- WHAT IS EXPECTED
I need the lines below from the one with "v = QT * (B * c" down to the one with "b * S:(b + 1) * S]" reproduced exactly, both ends included, and nothing else.

[DATA SHOWN]

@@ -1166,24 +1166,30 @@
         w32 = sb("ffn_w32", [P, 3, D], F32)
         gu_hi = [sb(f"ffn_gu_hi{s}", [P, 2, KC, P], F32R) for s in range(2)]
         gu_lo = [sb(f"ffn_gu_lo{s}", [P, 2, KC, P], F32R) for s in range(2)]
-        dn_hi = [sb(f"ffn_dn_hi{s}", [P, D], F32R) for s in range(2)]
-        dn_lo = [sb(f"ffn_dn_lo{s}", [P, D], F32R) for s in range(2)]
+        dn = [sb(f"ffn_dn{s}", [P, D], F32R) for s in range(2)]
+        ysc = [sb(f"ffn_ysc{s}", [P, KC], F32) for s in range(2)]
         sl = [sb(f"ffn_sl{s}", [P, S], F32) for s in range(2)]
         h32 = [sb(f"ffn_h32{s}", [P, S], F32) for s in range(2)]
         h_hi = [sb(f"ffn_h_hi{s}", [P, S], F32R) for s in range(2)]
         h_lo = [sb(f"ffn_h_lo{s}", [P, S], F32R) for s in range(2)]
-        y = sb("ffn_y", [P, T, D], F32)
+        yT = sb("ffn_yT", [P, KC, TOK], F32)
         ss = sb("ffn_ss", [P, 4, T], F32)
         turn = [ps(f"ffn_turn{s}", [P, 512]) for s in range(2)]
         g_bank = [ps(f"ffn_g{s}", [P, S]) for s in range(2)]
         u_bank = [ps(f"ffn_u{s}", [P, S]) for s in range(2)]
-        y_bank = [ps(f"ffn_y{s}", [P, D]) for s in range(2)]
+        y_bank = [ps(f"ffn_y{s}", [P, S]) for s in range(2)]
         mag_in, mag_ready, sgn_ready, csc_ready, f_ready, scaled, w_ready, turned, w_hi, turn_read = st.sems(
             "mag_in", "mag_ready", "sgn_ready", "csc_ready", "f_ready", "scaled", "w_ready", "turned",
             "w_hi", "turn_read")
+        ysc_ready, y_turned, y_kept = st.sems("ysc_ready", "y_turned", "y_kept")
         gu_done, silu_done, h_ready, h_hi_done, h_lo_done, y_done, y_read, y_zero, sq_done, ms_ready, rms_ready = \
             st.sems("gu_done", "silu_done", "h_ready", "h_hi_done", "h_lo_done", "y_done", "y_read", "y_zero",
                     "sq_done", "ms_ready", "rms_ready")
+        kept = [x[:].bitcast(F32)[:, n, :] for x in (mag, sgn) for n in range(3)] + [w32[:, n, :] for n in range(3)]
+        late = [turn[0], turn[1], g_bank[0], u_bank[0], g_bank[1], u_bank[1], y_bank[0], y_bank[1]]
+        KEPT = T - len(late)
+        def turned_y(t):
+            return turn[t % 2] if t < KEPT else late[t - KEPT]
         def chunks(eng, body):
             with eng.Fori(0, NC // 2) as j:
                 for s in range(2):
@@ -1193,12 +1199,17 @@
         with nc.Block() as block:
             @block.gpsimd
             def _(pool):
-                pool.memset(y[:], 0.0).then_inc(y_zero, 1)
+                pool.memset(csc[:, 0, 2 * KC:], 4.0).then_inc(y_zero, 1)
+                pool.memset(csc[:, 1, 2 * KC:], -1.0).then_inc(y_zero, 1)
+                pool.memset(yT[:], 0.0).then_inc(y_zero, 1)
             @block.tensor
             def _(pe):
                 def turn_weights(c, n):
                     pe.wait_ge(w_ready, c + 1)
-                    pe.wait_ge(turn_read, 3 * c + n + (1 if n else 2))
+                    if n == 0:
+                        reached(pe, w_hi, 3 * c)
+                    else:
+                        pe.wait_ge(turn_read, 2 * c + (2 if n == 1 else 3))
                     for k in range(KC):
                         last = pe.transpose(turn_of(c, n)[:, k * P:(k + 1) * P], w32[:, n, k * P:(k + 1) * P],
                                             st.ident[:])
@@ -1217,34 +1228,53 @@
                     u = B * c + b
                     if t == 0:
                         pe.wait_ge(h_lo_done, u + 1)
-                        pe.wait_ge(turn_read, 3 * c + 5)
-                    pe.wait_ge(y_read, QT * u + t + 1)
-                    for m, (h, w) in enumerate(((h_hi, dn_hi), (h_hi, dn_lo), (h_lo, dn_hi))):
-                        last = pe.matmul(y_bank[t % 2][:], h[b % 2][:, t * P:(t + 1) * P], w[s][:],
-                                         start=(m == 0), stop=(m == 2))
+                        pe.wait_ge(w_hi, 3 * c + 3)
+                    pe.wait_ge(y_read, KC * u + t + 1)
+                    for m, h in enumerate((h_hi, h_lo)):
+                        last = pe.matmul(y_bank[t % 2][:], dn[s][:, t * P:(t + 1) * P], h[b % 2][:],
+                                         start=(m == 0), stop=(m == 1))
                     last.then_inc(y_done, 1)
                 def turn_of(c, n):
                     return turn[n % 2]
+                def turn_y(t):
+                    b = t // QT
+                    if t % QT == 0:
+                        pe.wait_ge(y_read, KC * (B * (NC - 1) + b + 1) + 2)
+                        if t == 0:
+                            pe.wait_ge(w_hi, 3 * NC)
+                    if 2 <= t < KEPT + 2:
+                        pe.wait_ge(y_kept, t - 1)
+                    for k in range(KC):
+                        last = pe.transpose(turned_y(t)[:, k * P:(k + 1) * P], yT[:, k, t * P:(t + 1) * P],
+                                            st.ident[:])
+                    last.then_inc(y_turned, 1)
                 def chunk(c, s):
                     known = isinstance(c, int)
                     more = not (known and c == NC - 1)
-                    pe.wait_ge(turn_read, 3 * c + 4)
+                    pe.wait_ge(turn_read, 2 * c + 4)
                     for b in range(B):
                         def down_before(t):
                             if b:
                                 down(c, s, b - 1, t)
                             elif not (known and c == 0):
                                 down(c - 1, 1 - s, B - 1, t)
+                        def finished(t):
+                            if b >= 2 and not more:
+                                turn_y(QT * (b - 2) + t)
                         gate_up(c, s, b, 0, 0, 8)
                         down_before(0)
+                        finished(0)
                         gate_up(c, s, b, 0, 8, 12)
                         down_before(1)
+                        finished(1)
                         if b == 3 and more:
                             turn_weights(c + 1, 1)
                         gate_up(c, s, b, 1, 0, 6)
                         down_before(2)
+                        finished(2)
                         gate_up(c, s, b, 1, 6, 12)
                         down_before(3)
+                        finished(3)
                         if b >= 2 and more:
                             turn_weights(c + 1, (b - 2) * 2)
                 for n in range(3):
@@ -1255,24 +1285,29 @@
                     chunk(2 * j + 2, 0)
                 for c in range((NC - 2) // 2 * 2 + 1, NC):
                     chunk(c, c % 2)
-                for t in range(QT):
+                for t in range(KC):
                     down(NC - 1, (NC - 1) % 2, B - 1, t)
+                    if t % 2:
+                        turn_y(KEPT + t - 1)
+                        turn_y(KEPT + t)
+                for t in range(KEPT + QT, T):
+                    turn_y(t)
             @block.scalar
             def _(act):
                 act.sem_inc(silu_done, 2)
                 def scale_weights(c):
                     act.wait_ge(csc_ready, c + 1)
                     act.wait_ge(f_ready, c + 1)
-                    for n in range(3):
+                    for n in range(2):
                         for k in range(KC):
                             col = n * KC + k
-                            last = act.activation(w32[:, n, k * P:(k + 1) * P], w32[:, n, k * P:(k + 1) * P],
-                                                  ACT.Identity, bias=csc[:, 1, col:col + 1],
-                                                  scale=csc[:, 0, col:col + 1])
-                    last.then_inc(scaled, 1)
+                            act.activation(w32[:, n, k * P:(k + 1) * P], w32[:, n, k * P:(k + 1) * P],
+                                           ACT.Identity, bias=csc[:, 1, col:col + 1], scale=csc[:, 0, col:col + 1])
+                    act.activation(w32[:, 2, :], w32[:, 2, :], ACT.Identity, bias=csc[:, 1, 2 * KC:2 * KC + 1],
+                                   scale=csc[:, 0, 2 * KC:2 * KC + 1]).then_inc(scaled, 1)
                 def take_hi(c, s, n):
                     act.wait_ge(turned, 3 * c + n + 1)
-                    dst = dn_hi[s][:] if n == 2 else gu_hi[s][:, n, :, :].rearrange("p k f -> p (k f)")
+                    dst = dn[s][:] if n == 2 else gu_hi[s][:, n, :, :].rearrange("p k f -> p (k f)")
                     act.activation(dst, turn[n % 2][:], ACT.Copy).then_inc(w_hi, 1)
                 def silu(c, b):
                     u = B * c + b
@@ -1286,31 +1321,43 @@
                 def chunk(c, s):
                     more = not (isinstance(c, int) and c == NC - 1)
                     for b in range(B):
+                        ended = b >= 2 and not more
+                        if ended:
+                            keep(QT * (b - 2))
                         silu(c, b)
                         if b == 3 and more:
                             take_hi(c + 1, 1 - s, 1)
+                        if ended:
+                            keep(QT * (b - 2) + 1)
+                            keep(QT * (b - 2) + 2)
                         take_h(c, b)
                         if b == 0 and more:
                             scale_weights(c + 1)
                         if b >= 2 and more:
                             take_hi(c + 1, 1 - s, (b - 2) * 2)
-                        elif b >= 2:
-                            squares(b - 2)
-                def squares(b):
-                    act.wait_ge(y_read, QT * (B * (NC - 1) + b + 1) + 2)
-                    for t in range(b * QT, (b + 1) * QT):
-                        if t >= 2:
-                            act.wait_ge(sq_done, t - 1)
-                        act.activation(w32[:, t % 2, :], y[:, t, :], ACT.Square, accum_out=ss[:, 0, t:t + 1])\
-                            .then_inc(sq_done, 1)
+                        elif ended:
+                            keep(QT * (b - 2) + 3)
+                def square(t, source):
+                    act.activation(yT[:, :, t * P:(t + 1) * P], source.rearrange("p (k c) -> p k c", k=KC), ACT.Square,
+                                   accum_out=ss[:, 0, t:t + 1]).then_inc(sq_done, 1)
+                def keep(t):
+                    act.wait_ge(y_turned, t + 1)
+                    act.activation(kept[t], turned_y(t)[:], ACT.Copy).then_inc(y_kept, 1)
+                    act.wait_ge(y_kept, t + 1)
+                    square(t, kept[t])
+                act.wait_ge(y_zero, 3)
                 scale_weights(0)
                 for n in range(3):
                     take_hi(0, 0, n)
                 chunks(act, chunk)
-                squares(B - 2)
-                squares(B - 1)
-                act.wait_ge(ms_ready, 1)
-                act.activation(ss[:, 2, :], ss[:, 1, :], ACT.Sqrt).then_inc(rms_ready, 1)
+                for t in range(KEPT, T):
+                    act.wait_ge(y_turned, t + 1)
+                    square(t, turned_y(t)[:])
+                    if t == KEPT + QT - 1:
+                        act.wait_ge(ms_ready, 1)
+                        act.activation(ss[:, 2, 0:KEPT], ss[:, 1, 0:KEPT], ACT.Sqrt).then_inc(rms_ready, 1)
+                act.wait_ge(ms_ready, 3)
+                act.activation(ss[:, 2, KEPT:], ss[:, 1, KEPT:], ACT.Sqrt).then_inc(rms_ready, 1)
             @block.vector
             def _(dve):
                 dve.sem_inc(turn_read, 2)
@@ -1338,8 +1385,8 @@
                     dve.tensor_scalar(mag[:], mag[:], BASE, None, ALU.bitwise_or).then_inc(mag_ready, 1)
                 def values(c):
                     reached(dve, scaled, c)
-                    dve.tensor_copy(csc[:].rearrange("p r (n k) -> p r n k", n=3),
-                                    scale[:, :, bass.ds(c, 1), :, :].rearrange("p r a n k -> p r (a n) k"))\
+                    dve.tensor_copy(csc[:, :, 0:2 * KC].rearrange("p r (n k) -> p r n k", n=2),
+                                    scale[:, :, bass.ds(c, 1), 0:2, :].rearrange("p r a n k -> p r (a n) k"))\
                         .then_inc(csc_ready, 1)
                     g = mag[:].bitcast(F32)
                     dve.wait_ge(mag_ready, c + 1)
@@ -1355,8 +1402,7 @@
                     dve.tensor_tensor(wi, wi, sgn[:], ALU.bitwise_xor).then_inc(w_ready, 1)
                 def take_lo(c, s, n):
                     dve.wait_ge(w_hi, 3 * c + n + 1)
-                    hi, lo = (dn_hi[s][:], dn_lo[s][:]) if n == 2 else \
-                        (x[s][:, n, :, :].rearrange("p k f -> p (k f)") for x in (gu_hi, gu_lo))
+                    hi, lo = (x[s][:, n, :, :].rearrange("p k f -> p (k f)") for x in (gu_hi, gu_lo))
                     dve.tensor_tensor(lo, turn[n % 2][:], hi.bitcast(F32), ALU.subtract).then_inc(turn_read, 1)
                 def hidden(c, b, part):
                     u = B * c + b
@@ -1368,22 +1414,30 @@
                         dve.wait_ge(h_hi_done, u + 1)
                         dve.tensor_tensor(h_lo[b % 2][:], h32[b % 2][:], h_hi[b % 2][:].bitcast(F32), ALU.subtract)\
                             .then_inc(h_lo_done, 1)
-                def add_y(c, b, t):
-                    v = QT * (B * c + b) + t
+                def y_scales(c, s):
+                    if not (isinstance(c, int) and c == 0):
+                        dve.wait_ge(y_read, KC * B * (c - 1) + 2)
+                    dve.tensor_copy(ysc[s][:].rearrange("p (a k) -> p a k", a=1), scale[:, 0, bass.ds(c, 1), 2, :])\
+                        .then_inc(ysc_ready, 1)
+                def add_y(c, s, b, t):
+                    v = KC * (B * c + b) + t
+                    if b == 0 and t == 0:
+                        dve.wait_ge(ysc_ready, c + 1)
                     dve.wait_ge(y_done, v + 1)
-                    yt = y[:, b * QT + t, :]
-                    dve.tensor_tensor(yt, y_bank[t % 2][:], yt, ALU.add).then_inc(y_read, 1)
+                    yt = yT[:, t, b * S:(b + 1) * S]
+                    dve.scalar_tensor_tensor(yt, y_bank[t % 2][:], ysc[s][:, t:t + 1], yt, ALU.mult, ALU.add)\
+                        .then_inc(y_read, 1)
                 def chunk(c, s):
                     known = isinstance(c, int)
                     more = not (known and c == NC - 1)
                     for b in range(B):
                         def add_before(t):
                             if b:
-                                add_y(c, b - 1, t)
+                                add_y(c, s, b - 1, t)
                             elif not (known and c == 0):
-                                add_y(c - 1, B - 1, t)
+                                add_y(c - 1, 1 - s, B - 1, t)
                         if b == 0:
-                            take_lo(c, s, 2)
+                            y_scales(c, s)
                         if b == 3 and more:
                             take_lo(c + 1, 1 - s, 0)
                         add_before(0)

[/DATA SHOWN]

- OUTPUT
-                    v = QT * (B * c + b) + t
+                def y_scales(c, s):
+                    if not (isinstance(c, int) and c == 0):
+                        dve.wait_ge(y_read, KC * B * (c - 1) + 2)
+                    dve.tensor_copy(ysc[s][:].rearrange("p (a k) -> p a k", a=1), scale[:, 0, bass.ds(c, 1), 2, :])\
+                        .then_inc(ysc_ready, 1)
+                def add_y(c, s, b, t):
+                    v = KC * (B * c + b) + t
+                    if b == 0 and t == 0:
+                        dve.wait_ge(ysc_ready, c + 1)
                     dve.wait_ge(y_done, v + 1)
-                    yt = y[:, b * QT + t, :]
-                    dve.tensor_tensor(yt, y_bank[t % 2][:], yt, ALU.add).then_inc(y_read, 1)
+                    yt = yT[:, t, b * S:(b + 1) * S]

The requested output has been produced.